Your assignment:
Using the listing that follows, report how many lines include the word "awaits", and add no other words.

Data:
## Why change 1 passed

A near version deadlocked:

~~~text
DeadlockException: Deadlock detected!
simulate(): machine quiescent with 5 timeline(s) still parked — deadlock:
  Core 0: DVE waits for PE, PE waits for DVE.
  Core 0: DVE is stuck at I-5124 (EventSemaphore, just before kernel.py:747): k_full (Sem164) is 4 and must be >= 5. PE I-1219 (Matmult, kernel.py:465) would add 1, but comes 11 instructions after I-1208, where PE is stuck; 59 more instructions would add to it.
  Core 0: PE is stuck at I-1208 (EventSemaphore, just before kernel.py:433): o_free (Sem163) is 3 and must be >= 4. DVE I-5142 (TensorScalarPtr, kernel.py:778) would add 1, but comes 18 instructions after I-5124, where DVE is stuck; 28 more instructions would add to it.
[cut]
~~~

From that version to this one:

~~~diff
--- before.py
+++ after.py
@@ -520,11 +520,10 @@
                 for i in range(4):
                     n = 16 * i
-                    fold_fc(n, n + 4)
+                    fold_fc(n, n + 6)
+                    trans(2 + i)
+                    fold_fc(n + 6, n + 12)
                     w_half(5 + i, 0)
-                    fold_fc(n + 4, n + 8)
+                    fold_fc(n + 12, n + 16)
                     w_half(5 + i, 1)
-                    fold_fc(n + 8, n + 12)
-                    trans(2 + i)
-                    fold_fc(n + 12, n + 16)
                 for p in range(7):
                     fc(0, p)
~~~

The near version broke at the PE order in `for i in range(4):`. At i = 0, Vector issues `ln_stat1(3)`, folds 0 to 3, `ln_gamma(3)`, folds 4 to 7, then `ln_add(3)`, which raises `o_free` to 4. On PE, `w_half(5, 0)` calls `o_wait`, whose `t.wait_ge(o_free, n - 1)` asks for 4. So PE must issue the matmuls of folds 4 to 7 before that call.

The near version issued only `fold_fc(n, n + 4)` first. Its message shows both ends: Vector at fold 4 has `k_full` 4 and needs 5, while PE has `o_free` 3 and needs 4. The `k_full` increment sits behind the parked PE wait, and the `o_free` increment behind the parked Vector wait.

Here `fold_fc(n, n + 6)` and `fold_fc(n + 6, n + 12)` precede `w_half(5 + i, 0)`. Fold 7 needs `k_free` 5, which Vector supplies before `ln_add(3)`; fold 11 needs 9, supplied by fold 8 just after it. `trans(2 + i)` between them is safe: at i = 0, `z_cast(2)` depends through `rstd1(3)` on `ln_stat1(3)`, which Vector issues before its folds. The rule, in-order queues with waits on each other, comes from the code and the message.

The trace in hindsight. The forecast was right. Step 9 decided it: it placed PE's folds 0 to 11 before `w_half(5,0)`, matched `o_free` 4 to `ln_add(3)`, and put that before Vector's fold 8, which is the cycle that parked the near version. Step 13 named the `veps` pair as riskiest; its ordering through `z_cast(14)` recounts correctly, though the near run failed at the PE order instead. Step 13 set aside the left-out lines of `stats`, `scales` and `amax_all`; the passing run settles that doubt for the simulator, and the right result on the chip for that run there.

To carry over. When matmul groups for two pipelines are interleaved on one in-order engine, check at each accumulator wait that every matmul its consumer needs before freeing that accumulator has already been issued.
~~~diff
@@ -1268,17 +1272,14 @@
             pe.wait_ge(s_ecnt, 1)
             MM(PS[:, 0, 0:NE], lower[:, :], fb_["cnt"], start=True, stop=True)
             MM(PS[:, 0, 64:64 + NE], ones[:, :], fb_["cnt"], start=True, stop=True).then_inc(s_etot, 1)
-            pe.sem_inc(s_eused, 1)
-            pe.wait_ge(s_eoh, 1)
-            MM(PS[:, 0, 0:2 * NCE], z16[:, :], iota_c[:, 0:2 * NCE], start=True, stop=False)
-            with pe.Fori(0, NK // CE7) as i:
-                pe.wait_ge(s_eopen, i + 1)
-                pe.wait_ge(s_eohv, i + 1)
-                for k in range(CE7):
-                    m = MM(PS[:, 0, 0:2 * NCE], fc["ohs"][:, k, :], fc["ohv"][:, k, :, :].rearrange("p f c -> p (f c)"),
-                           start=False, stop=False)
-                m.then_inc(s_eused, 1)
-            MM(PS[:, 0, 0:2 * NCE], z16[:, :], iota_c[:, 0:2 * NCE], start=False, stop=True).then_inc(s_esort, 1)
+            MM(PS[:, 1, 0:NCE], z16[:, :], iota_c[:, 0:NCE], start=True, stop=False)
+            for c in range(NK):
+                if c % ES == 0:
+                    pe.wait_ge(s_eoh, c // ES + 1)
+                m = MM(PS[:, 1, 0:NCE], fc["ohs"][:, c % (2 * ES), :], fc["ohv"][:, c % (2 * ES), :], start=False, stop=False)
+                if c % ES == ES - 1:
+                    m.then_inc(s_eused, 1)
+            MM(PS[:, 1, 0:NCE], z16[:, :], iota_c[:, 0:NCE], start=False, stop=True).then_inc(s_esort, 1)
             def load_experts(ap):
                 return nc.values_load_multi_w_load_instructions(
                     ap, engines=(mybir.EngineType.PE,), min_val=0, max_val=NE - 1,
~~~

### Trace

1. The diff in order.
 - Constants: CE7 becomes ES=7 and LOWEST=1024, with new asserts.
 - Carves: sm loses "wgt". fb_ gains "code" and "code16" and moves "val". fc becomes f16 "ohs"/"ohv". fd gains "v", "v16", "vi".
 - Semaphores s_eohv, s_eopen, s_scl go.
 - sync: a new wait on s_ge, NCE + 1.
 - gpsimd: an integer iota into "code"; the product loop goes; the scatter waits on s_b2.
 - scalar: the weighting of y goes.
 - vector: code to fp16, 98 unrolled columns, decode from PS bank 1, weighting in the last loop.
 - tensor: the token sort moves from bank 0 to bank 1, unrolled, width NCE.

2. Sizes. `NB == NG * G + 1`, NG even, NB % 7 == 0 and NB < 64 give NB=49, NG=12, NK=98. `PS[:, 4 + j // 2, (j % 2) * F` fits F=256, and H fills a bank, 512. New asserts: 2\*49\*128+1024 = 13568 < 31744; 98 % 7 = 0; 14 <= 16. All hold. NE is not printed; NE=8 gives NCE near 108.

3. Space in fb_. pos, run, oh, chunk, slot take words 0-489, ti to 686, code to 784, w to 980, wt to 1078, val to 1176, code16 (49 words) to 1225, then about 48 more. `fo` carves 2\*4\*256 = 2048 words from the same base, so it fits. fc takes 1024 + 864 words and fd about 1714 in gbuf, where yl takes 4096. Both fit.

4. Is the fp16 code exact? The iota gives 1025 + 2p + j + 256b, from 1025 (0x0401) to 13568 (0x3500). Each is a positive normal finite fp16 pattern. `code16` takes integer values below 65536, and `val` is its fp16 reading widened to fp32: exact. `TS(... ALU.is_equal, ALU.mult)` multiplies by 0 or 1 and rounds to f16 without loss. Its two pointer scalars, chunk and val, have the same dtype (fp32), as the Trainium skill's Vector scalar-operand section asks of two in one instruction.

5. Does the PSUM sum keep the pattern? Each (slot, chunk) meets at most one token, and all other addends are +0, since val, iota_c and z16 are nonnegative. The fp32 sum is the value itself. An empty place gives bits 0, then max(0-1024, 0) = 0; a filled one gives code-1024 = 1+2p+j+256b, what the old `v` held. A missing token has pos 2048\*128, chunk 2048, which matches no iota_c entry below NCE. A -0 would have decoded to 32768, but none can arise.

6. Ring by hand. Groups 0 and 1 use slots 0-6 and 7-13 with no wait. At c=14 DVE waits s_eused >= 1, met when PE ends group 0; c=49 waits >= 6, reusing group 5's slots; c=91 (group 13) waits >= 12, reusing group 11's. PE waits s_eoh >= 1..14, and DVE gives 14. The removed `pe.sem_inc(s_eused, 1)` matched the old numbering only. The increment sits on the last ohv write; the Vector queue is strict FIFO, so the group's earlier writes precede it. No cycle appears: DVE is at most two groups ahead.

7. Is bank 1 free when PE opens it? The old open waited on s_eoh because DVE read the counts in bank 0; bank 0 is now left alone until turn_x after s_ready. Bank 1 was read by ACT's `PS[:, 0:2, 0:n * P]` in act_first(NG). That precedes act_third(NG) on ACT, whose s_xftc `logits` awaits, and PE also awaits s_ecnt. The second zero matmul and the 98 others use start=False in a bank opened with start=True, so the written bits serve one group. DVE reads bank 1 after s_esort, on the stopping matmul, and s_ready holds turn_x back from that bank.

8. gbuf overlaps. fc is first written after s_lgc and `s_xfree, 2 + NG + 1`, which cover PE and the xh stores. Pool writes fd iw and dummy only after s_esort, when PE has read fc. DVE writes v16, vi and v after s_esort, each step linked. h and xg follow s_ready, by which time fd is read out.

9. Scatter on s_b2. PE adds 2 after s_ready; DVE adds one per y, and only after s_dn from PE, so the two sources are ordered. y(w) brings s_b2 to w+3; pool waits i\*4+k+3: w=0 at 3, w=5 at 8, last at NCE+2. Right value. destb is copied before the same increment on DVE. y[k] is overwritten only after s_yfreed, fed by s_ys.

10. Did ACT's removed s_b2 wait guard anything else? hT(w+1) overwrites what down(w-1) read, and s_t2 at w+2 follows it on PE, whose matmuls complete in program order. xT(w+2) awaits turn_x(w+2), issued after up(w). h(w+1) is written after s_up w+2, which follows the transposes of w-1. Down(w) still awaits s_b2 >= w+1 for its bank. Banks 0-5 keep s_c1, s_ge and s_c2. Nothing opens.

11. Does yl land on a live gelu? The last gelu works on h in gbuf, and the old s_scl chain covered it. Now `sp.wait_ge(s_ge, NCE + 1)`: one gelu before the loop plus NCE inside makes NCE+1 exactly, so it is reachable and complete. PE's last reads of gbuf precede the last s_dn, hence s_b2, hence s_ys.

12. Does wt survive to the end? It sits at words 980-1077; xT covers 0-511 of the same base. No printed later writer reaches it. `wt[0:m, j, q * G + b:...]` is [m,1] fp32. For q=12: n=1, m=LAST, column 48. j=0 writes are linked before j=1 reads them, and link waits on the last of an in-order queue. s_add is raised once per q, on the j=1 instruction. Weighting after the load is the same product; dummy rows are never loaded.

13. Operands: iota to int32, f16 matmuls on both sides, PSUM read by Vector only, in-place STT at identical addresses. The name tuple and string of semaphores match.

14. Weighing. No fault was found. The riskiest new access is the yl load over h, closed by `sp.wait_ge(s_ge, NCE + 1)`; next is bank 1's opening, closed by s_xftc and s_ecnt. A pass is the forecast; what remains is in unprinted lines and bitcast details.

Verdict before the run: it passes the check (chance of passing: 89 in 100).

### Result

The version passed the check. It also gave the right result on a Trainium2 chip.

Task answer:
2